Sera is an AI system that connects real-time vision with natural language understanding. It observes your surroundings, builds a memory of the environment, and lets you interact with it through voice or text.
(Note: This video and images are for reference and does not has anything to do with the project's outcomes!)
Vizual Reference: Click Here
- Real-time video processing from smartphone or webcam
- Object tracking and spatial memory across time
- Natural language interface to query stored visual context
- 3D visualization of the room or environment
- Lightweight models using transfer learning for vision and speech
- Modular architecture for easy extension and experimentation
Ask questions like:
- "Where did I place my glasses yesterday?"
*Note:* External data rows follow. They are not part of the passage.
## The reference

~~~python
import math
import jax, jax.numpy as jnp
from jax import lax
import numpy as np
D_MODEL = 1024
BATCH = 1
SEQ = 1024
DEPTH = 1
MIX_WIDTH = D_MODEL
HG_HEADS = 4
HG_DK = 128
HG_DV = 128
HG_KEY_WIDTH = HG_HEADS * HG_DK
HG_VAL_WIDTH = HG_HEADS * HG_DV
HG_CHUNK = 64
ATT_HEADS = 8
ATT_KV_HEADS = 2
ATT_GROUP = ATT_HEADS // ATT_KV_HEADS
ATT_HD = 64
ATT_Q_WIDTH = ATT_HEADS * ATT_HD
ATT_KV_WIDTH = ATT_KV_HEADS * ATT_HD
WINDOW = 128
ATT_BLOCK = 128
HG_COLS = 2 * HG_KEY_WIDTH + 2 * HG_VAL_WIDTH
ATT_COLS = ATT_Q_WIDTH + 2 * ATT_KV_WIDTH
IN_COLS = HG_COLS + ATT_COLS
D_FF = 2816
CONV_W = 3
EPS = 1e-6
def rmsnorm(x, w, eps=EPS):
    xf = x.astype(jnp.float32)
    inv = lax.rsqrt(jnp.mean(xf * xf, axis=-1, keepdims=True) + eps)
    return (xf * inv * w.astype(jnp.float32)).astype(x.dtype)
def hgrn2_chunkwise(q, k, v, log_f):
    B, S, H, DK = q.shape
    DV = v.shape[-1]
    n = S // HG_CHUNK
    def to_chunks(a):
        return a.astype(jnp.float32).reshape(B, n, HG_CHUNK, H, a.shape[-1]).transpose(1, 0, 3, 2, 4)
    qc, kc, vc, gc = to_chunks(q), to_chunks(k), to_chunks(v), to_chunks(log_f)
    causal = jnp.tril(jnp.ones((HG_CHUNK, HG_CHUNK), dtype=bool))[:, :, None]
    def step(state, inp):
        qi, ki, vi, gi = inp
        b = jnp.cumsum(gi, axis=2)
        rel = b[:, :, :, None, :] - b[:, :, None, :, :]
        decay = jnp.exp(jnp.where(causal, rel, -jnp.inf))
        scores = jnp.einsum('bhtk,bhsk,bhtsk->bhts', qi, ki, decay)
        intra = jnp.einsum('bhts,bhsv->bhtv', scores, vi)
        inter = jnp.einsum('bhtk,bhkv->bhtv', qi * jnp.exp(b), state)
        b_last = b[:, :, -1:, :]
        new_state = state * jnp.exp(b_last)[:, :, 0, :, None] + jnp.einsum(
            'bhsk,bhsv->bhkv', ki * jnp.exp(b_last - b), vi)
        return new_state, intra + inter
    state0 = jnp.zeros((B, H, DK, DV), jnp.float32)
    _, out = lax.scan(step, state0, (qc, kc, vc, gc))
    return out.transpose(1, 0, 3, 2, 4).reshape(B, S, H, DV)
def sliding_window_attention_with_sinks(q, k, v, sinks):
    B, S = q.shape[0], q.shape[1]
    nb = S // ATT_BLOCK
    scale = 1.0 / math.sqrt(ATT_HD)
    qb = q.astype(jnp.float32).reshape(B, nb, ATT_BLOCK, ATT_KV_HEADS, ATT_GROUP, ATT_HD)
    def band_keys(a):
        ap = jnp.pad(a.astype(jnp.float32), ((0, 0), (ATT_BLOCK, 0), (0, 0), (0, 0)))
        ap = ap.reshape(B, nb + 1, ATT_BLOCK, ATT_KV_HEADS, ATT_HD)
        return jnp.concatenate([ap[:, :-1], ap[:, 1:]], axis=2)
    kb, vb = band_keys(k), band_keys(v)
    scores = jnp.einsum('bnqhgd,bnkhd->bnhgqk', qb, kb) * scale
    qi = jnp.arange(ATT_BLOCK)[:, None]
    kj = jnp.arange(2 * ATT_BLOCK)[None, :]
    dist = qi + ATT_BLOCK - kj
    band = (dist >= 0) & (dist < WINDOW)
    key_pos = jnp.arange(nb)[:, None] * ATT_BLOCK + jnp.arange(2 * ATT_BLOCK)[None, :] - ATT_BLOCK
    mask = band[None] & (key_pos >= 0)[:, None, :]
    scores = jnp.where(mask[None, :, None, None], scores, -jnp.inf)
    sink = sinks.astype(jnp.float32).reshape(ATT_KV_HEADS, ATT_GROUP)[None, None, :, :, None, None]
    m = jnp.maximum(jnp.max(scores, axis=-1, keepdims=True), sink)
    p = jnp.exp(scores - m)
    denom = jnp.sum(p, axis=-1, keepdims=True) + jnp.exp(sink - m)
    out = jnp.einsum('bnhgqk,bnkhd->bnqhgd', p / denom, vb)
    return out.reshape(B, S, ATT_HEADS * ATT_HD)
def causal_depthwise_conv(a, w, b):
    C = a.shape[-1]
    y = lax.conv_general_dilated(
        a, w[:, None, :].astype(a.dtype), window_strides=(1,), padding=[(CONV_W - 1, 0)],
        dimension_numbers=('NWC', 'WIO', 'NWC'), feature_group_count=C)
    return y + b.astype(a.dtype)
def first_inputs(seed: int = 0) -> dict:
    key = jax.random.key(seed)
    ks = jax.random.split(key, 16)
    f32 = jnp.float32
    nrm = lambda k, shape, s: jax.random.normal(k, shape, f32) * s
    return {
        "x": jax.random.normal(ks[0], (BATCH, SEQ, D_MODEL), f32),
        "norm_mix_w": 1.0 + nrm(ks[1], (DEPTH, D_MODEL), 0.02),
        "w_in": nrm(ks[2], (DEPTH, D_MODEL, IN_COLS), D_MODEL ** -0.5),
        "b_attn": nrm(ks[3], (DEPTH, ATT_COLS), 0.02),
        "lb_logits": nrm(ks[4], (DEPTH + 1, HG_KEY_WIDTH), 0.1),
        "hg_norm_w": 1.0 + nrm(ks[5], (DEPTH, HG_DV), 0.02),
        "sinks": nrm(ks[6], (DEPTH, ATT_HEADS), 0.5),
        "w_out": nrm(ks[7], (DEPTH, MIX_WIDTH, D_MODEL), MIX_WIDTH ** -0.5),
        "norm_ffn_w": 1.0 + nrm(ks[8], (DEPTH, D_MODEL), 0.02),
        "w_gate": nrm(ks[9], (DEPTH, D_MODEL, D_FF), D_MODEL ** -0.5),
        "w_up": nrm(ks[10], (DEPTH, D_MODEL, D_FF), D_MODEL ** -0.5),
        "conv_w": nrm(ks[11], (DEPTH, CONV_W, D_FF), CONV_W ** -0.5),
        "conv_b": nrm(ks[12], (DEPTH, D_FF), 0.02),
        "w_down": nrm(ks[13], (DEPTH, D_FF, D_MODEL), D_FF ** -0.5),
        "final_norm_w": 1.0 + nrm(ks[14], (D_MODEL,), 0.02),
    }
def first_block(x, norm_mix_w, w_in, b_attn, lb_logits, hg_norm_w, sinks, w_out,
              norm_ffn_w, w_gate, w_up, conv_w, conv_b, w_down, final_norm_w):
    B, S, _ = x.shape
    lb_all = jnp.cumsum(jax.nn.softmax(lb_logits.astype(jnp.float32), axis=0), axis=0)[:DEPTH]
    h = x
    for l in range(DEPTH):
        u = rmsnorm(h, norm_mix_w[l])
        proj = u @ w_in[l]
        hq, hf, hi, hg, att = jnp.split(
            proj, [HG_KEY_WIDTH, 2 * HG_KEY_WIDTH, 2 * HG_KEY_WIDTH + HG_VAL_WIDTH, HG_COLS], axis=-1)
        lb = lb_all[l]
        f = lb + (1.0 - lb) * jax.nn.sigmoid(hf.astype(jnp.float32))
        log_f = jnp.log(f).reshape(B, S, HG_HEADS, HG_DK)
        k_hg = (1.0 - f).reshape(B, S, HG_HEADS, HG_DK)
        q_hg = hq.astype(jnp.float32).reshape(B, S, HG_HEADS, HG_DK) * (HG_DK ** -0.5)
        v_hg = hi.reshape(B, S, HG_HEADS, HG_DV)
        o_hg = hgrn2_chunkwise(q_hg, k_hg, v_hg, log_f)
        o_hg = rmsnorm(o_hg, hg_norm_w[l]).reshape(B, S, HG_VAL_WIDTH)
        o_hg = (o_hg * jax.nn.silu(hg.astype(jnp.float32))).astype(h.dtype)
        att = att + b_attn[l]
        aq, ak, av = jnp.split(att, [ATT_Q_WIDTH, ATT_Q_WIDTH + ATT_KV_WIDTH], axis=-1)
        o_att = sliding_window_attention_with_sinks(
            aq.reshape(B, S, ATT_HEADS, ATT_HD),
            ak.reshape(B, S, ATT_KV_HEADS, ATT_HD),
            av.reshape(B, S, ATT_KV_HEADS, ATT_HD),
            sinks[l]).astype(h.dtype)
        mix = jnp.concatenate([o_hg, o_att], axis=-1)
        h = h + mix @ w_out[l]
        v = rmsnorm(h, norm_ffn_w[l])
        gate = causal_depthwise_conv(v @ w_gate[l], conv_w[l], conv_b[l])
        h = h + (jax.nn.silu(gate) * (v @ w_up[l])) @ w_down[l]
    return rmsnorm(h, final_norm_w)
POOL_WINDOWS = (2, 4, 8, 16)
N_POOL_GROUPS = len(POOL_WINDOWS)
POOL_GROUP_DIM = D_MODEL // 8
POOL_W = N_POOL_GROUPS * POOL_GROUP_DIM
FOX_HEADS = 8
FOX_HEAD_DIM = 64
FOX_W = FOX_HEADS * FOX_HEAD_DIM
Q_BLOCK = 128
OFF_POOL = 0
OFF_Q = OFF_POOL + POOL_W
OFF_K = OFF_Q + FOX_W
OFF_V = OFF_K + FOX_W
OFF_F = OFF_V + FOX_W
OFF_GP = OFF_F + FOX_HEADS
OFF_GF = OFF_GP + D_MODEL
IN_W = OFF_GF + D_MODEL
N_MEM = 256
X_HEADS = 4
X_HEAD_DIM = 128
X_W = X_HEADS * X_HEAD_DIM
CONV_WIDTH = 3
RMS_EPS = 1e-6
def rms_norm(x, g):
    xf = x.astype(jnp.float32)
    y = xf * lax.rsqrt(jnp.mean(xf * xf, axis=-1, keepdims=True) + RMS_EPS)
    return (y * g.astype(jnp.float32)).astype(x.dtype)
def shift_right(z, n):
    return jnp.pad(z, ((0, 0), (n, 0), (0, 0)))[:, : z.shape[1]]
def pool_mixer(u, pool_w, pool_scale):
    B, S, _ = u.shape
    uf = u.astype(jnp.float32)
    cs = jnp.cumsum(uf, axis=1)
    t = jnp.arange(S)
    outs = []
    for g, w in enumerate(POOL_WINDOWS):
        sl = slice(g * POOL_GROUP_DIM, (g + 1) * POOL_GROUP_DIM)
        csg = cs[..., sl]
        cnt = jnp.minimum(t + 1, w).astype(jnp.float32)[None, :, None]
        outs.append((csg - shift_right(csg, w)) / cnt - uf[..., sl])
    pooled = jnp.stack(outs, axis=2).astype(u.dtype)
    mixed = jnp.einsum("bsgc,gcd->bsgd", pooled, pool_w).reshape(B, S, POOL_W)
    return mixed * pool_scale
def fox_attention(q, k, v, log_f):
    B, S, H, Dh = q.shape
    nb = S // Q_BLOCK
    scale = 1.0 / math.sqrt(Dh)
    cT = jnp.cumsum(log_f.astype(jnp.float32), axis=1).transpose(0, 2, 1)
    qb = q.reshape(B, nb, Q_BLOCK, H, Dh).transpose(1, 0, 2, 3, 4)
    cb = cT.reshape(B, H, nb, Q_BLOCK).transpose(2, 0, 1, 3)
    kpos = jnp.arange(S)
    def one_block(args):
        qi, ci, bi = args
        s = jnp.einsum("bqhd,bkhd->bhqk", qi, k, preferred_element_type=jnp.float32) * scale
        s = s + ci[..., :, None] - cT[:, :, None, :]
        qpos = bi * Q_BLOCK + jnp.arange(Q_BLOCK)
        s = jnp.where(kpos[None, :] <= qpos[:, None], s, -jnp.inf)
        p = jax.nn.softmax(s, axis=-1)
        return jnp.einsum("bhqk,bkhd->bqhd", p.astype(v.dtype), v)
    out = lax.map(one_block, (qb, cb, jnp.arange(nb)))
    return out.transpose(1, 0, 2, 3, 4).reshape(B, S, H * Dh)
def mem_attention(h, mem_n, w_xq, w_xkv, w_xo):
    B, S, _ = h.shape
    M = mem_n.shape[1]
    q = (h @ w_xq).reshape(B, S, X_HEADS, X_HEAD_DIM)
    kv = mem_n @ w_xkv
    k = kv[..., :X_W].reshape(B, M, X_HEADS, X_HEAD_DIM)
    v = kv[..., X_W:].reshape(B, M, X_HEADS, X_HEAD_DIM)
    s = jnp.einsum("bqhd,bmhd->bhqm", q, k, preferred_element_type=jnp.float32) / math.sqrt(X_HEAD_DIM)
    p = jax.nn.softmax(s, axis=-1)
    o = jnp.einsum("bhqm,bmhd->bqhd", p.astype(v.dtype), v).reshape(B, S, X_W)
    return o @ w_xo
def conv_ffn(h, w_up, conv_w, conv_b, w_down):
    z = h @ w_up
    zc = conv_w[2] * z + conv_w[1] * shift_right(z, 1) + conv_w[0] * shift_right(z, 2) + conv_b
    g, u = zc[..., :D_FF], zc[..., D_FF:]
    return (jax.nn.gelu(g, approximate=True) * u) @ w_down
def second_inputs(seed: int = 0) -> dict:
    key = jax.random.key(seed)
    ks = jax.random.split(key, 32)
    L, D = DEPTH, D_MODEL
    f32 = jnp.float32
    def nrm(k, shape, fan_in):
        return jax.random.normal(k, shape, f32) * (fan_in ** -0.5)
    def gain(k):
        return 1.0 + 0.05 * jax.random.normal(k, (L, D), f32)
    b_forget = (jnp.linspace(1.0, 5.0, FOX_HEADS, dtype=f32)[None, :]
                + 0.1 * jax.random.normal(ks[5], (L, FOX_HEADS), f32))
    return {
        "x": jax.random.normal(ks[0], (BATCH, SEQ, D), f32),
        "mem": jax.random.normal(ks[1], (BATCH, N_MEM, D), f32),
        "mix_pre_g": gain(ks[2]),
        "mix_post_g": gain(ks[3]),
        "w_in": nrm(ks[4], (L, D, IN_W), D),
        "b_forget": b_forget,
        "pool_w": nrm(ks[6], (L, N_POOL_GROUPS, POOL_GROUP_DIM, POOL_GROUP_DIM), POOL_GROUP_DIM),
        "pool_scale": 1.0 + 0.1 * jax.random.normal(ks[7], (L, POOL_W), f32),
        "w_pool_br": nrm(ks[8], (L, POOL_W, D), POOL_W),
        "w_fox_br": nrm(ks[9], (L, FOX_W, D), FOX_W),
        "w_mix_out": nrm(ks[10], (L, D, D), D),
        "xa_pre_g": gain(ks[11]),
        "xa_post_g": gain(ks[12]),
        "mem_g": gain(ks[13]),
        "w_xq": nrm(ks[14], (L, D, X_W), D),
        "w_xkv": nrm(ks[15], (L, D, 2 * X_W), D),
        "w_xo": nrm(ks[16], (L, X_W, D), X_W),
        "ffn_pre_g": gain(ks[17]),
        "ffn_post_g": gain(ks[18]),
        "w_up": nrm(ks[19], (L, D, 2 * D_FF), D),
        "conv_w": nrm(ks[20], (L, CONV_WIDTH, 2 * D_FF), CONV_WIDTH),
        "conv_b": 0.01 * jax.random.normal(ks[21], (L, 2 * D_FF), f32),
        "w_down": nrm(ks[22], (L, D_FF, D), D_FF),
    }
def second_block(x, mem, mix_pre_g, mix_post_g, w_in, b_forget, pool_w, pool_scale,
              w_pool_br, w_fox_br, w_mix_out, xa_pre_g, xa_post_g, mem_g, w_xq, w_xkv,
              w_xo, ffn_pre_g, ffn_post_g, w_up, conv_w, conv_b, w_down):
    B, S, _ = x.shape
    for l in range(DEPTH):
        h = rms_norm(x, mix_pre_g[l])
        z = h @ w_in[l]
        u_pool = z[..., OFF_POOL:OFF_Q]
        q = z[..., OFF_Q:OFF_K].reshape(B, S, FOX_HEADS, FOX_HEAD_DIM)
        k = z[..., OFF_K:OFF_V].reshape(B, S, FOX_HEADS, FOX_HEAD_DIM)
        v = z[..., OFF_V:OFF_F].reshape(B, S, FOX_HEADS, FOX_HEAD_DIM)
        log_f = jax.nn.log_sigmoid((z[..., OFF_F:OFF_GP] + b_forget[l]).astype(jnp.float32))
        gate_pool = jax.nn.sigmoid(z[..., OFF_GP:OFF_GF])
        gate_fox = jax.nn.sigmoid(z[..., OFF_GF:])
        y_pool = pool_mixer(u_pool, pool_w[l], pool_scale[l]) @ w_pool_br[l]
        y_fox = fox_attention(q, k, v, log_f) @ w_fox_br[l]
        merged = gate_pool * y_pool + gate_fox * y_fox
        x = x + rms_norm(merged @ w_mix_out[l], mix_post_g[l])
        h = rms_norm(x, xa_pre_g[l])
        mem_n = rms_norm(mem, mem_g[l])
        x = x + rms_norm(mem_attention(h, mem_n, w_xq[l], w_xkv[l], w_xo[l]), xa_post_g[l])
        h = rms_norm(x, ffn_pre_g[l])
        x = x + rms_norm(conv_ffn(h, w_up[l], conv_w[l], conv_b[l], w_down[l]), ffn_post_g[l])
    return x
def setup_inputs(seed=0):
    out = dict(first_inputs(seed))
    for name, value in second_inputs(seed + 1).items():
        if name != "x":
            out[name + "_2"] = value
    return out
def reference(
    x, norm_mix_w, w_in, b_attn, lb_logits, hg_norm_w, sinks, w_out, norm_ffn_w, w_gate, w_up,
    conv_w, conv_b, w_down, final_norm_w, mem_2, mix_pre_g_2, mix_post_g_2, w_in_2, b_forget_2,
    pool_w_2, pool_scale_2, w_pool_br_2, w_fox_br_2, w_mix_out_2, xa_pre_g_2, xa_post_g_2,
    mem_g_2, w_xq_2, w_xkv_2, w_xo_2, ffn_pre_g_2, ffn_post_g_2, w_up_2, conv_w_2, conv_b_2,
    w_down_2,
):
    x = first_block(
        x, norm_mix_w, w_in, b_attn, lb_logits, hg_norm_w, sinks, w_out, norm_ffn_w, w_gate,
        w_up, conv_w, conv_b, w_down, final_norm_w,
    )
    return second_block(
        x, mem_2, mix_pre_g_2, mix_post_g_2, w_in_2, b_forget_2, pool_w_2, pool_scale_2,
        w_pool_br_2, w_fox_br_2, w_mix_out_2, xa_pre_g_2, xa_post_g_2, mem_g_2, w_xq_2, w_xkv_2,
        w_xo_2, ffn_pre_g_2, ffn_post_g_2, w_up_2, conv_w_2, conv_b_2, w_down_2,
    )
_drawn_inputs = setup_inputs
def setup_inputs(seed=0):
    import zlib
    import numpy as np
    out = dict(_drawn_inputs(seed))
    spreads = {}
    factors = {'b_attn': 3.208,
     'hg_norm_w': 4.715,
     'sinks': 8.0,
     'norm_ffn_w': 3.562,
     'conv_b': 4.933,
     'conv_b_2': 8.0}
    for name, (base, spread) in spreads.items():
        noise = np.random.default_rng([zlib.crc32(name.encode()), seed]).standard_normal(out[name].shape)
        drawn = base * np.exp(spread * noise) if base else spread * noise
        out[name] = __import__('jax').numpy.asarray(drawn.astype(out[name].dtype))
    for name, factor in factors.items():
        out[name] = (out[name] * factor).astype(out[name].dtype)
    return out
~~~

- "How many books are on the table right now?"
- "What was on the desk last night?"
- Walk through a room and view its 3D memory map on your laptop
- Python, PyTorch or TensorFlow
- OpenCV for video input and object tracking
- YOLO/Segment Anything for perception (fine-tuned)
- Whisper or SpeechT5 for voice input
- Flask/FastAPI backend + WebSocket for real-time streaming
- Three.js/Blender/Unity for 3D scene visualization
Sera/
│
├── models/ # Vision, language and memory modules
├── data/ # Sample datasets and recorded sessions
├── src/
│ ├── vision/ # Object detection, tracking, scene mapping
│ ├── memory/ # Spatial and temporal memory system
│ ├── interface/ # Voice and text query processing
│ ├── server/ # API and real-time streaming logic
│ └── ui/ # 3D visualization frontend
│
├── requirements.txt
├── README.md
└── LICENSE
- Video stream from phone or webcam is sent to the system
- Objects are detected, tracked, and positioned in 3D space
- A memory module stores each object's location and time context
- Users ask questions using voice or text
- Natural language query is matched to visual-memory data and answered
- Personal object recognition and face identification
- Multi-room or outdoor mapping
- Voice assistant integration with smart devices
- On-device processing for privacy-focused use
Contributions, ideas, and research suggestions are welcome. Fork the repo, open an issue, or submit a pull request.
This project is licensed under the MIT License.